* **Directions**
Where does the word "traced" occur in the data below? Copy each line that holds it.

* **Provided data**

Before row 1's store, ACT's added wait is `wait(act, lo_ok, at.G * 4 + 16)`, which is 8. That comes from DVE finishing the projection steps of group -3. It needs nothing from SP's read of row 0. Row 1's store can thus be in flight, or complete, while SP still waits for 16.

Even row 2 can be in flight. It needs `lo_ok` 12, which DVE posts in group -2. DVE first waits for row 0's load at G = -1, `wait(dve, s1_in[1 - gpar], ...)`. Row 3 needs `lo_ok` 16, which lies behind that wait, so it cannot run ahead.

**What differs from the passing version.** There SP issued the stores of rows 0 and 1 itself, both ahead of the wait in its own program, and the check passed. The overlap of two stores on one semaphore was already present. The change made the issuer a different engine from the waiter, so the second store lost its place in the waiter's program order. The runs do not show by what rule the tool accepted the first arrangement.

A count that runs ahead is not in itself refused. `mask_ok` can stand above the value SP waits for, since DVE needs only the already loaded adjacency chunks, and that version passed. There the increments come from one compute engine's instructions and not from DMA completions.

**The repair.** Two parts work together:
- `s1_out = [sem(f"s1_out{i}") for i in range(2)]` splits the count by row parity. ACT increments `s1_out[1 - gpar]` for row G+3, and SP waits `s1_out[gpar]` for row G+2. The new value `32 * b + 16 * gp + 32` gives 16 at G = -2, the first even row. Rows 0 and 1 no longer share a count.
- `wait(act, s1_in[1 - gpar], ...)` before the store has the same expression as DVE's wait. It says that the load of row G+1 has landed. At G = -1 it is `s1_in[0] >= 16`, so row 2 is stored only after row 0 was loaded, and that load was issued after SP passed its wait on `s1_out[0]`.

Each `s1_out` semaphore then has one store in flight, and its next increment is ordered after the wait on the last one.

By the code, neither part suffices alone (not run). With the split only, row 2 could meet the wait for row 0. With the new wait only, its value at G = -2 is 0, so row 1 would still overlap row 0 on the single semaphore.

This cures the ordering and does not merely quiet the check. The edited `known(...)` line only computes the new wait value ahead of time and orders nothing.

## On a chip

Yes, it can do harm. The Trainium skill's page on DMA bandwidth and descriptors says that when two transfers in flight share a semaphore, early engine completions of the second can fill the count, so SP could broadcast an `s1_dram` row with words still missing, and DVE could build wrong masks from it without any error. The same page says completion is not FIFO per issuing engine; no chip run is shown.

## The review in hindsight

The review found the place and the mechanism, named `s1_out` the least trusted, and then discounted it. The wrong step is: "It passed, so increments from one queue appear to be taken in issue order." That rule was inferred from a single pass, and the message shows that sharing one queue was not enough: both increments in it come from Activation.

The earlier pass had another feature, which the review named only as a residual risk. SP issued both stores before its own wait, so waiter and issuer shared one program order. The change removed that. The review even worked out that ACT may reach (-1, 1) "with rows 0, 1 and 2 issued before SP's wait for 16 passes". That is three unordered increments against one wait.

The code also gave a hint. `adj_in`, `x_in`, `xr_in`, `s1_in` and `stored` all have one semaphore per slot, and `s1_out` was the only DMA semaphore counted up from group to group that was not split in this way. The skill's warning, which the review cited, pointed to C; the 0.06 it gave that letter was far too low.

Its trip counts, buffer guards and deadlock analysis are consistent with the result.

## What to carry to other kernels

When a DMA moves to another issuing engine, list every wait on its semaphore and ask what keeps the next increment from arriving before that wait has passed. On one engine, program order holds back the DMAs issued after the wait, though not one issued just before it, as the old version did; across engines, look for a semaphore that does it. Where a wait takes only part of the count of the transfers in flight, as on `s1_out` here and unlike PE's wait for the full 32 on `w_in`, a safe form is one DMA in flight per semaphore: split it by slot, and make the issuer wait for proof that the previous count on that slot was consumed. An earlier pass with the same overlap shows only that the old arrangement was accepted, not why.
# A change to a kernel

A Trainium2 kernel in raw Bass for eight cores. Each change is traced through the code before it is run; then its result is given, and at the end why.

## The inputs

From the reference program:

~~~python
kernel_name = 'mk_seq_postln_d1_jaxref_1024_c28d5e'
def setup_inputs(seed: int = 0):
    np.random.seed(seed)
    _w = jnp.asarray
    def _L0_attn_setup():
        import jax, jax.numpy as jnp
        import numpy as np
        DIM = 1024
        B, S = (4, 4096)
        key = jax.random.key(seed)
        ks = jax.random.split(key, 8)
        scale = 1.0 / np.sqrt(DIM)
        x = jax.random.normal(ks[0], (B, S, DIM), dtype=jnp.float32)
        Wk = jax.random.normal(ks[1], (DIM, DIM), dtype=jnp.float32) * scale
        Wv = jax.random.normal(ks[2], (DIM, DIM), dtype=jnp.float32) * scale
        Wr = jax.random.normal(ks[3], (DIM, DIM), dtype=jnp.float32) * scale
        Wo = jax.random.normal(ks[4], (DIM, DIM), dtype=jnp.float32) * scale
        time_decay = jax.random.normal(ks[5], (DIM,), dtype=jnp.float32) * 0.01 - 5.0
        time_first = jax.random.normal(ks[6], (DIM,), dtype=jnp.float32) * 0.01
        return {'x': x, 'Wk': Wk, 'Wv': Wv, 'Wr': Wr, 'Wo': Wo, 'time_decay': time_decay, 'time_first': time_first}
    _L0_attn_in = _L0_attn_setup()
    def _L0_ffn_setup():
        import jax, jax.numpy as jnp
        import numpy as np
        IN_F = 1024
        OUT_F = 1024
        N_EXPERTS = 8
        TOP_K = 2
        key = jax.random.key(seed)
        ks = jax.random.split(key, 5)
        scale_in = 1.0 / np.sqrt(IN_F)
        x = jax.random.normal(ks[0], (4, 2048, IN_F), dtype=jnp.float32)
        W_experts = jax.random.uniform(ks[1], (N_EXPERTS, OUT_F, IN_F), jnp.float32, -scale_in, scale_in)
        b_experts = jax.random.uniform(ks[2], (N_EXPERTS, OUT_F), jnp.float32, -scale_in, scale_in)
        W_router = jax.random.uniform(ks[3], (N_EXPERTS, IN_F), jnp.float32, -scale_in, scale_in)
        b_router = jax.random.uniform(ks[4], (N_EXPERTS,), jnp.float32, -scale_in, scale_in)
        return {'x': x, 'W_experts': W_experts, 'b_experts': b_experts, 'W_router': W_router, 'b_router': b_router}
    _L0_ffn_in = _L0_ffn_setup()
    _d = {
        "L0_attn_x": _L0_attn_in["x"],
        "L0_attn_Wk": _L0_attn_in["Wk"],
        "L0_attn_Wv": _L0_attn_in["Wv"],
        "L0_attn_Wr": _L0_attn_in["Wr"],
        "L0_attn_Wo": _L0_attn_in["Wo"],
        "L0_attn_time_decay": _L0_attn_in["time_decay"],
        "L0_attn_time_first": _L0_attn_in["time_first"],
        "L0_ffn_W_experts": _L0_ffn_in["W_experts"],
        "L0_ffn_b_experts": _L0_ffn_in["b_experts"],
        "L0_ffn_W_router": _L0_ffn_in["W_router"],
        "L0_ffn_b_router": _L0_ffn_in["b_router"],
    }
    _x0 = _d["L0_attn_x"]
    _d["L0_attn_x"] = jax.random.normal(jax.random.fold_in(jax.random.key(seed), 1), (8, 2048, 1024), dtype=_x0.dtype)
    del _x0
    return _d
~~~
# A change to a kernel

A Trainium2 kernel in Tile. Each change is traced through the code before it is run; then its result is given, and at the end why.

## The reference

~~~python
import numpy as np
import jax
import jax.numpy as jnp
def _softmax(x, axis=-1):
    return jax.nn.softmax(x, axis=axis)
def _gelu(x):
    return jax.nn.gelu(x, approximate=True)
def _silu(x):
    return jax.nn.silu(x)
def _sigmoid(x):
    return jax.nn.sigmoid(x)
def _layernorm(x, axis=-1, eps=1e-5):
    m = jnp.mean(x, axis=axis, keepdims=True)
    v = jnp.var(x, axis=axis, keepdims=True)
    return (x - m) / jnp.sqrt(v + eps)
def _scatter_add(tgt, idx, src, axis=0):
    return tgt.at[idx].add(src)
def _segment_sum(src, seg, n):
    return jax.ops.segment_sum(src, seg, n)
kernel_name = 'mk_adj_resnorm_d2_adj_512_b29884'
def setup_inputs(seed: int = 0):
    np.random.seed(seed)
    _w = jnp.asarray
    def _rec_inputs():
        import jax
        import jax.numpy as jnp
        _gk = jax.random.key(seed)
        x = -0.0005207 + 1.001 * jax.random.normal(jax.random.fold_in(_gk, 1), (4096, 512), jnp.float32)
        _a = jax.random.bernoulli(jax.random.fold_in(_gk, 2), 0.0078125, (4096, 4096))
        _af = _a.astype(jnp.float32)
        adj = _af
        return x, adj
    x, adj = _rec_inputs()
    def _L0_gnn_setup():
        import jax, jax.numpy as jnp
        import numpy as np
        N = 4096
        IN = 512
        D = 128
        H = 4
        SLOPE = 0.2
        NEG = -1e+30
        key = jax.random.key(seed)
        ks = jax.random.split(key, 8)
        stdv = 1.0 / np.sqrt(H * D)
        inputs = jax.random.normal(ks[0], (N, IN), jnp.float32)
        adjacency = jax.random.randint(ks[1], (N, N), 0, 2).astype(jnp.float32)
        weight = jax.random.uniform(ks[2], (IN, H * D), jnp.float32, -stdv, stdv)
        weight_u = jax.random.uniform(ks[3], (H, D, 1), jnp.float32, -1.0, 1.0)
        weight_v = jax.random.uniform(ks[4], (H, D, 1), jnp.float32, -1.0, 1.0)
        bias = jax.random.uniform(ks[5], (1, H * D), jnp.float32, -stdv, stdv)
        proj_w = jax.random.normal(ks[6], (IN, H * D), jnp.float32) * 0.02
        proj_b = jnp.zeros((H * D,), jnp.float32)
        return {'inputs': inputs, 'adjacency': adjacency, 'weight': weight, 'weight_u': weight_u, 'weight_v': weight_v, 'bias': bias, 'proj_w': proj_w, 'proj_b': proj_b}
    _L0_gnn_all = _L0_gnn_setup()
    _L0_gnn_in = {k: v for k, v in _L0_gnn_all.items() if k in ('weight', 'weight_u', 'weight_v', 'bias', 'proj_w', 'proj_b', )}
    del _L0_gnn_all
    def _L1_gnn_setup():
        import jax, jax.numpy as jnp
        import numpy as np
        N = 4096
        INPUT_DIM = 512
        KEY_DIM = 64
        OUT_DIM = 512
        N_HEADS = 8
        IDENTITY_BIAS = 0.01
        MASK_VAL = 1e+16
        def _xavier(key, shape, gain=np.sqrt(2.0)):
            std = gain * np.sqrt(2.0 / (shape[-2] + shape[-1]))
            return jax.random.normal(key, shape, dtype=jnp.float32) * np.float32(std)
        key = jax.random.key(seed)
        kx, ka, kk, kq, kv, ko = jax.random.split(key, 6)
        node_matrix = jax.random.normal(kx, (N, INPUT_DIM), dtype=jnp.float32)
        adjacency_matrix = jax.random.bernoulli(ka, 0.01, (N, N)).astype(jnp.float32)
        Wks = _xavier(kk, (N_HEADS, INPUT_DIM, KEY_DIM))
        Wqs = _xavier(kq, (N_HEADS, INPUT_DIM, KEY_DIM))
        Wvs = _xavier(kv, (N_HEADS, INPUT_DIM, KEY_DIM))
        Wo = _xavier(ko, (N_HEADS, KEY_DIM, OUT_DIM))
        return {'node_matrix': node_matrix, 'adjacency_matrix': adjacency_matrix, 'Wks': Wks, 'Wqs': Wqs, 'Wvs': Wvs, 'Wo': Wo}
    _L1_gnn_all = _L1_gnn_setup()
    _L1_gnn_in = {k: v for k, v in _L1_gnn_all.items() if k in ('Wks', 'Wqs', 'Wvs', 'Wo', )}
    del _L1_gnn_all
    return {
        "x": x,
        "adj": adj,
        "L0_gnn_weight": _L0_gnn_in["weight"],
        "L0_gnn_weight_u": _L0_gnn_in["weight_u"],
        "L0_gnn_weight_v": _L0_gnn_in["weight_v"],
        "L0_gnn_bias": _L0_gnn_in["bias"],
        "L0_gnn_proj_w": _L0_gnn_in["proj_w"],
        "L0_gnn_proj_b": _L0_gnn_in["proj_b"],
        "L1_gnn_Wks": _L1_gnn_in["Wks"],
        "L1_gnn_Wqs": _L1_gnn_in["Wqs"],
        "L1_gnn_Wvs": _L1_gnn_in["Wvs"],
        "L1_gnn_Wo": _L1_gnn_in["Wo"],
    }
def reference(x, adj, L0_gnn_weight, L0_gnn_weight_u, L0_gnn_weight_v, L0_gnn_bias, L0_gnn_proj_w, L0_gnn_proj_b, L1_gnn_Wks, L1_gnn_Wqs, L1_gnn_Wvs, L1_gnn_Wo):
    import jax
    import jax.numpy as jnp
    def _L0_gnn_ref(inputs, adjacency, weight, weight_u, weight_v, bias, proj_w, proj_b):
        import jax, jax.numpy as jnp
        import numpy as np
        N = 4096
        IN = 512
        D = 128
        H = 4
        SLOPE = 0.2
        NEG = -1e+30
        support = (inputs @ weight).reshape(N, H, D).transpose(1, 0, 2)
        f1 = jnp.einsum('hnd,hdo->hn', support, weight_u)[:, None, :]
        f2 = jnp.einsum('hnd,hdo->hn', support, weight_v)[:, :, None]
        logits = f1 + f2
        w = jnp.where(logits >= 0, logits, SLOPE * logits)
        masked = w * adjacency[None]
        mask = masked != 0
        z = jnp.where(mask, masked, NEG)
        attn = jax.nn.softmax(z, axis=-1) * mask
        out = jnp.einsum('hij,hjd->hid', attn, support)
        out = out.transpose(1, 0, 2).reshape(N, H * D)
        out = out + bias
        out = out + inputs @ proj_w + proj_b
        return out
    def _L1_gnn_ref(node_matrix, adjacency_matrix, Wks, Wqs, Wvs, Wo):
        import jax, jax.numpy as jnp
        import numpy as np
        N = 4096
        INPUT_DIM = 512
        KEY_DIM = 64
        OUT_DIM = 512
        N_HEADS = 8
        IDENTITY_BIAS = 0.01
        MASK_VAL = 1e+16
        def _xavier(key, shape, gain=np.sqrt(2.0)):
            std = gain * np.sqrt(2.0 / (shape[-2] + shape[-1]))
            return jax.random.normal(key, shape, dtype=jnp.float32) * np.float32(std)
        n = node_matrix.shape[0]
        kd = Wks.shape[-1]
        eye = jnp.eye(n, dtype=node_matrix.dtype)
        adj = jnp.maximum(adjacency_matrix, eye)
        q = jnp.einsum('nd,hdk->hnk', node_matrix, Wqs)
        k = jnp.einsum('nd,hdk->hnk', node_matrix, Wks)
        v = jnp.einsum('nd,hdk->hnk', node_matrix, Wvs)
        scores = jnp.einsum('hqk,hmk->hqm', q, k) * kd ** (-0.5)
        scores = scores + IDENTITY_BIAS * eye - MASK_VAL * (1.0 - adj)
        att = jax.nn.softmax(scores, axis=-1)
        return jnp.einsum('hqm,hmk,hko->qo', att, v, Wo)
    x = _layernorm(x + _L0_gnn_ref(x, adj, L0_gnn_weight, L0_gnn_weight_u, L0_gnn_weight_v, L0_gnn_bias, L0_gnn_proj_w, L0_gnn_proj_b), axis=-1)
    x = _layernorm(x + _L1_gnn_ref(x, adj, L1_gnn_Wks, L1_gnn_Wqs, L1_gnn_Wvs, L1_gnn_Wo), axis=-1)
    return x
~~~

* **Task result**
A Trainium2 kernel in raw Bass for eight cores. Each change is traced through the code before it is run; then its result is given, and at the end why.
A Trainium2 kernel in Tile. Each change is traced through the code before it is run; then its result is given, and at the end why.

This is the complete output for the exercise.